(1)    The Exchange may bring disciplinary actions and impose or issue the sanctions in rule 3.11 against any of the following:—
(a)    a listed issuer or any of its subsidiaries;
(b)    any director of a listed issuer or any of its subsidiaries (or any alternate of such director);
(c)    any member of the senior management of a listed issuer or any of its subsidiaries;
(d)    any substantial shareholder of a listed issuer;
(e)    any significant shareholder;
(f)    any professional adviser of a listed issuer or any of its subsidiaries;
(g)    any employee of a professional adviser of a listed issuer or any of its subsidiaries;
(h)    any authorised representative of a listed issuer;
(i)    any supervisor of a PRC issuer;
(j)    any guarantor in the case of a guaranteed issue of debt securities or structured products; and
(k)    any other party who gives an undertaking to or enters into an agreement with the Exchange.
(2)    For the purposes of this rule:
(a)    “professional adviser” includes any financial adviser, independent financial adviser, lawyer, accountant, property valuer or any other person retained by an issuer to provide professional advice in relation to a matter governed by the GEM Listing Rules.
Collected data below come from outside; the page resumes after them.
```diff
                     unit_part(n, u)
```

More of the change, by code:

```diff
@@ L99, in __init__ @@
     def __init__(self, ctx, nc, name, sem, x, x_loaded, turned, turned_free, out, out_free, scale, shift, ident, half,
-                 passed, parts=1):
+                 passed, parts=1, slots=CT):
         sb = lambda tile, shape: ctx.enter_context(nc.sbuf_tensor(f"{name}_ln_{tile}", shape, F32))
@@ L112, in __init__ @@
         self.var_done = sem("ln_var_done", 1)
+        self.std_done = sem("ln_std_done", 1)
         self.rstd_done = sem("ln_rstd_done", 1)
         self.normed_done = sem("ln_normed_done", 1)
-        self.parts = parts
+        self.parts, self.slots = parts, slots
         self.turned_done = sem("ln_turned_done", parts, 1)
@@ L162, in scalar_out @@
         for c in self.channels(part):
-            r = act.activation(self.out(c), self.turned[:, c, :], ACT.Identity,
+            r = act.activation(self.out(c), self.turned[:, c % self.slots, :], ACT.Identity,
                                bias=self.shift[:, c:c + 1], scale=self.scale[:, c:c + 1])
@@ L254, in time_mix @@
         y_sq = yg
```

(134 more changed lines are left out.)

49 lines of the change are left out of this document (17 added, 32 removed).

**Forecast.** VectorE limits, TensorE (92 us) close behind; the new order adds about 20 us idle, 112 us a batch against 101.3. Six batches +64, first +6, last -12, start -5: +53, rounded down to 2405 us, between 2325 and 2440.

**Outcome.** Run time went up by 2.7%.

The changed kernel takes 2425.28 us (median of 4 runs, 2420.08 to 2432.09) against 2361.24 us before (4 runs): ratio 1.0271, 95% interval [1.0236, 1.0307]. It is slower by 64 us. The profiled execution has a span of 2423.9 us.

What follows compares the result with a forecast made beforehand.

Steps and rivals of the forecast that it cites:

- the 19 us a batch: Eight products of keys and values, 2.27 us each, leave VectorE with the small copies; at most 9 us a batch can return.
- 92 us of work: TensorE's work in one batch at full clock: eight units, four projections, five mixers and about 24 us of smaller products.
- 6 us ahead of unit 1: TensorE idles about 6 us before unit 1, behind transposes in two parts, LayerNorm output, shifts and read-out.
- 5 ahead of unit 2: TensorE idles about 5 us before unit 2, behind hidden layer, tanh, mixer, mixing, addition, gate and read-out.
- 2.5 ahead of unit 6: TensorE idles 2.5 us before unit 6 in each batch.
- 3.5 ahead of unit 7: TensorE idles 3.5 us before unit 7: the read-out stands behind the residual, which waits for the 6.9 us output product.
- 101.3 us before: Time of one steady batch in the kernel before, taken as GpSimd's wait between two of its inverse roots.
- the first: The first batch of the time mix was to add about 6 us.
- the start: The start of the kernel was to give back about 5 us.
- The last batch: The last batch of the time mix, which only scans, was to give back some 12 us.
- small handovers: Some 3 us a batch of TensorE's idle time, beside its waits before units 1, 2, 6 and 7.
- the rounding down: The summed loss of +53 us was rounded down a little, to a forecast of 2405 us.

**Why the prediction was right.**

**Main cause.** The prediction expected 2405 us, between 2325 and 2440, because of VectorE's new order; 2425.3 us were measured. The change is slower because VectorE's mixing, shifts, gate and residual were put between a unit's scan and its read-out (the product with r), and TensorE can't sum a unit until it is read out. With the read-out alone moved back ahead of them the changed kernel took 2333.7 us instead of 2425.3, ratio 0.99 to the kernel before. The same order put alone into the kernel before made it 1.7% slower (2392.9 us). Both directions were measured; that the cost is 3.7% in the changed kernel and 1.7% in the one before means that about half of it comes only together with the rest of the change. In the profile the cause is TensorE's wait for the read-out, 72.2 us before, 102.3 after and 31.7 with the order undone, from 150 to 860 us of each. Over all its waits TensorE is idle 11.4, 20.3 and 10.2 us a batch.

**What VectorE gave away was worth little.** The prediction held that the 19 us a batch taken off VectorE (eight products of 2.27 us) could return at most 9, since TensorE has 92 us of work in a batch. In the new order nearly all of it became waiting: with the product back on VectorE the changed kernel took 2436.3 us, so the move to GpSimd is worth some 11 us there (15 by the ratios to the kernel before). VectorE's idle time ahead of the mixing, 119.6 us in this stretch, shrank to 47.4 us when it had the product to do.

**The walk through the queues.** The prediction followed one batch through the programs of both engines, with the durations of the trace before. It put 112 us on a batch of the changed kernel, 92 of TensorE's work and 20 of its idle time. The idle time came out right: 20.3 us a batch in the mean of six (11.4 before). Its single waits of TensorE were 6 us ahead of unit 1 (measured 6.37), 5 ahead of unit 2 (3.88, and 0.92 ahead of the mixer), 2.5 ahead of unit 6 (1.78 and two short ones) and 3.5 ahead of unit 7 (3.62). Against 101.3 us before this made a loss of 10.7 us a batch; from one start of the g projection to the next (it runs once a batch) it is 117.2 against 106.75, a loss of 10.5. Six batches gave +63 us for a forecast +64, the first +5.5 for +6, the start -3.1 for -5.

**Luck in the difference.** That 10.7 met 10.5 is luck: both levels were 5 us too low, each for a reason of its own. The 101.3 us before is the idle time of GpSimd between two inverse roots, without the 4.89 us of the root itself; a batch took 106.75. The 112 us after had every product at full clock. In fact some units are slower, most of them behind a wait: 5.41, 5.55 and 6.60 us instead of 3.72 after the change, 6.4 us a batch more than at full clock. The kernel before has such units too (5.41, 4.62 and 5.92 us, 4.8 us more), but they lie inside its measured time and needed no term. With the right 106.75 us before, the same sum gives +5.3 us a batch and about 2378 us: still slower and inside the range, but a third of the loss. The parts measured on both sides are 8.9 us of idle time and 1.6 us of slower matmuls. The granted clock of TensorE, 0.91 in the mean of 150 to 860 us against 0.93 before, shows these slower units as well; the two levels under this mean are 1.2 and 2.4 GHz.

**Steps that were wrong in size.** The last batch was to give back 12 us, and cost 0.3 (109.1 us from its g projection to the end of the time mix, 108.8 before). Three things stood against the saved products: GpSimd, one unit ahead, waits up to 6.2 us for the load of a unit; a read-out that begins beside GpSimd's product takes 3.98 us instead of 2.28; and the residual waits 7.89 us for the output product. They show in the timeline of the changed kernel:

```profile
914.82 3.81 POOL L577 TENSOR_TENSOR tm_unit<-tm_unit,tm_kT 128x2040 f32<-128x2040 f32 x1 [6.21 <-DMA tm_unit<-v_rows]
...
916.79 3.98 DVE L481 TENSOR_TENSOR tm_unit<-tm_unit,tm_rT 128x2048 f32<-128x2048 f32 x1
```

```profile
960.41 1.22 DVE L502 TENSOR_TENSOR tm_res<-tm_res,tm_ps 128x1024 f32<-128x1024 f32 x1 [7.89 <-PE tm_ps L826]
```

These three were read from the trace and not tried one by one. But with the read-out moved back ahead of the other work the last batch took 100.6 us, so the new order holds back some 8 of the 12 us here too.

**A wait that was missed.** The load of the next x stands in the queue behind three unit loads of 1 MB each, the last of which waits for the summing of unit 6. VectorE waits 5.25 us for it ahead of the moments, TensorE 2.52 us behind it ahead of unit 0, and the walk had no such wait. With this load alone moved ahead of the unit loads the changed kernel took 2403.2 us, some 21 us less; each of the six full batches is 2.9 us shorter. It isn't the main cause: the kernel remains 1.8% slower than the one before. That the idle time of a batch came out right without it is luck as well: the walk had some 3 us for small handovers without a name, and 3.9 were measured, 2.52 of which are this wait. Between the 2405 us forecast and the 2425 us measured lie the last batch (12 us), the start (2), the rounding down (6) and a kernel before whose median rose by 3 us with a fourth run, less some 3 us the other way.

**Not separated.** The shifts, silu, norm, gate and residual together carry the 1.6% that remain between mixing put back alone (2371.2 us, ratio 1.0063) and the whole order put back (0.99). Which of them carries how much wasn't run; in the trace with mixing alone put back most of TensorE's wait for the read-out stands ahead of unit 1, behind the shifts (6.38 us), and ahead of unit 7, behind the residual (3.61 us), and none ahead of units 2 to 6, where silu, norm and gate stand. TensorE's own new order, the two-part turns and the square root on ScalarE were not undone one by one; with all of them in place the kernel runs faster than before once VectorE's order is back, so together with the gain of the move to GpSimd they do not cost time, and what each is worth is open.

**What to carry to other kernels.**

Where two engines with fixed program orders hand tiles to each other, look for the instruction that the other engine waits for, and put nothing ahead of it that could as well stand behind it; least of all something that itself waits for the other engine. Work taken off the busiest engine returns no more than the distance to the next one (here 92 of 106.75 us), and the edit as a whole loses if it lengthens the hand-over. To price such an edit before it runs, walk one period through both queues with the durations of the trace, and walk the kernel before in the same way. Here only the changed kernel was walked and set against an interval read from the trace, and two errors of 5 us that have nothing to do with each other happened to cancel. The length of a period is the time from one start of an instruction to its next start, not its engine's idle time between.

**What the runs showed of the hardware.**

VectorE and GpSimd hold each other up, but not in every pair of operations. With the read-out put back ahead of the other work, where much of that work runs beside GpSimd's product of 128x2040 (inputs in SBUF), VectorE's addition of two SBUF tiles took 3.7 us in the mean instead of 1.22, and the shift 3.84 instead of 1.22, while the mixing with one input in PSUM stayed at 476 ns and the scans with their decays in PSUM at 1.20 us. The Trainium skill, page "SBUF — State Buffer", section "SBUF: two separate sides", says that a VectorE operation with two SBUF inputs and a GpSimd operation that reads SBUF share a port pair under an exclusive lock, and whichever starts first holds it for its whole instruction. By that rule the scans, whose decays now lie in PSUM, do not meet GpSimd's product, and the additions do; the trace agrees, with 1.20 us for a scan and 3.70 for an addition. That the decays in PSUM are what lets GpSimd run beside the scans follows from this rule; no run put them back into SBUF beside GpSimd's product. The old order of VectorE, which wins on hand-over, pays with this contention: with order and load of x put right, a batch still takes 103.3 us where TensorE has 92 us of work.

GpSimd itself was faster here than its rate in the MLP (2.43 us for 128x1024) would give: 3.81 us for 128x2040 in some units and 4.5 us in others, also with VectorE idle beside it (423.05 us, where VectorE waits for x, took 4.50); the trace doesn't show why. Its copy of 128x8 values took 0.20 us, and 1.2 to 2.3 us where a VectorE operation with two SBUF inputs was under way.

It does not include Sponsors, capital market intermediaries or Compliance Advisers; and
(b)    “senior management” includes:
(i)    any person occupying the position of chief executive, supervisor, company secretary, chief operating officer or chief financial officer, by whatever name called;
(ii)    any person who performs managerial functions under the directors’ immediate authority; or
(iii)    any person referred to as senior management in the listed issuer’s corporate communication or any other publications on the Exchange’s website or on the listed issuer’s website.
(3)    The scope of any disciplinary action taken against a professional adviser under rules 3.10, 3.11 and 3.11B, including any ban imposed on a professional adviser under rule 3.11(9), shall be limited to matters governed by or arising out of the GEM Listing Rules.
(4)    Professional advisers, when acting in connection with GEM Listing Rule matters on which they are instructed to advise, shall use all reasonable efforts to ensure that their clients understand and are advised as to the scope of and their obligations under the GEM Listing Rules. They must not knowingly provide any information to the Exchange which is false or misleading in a material particular.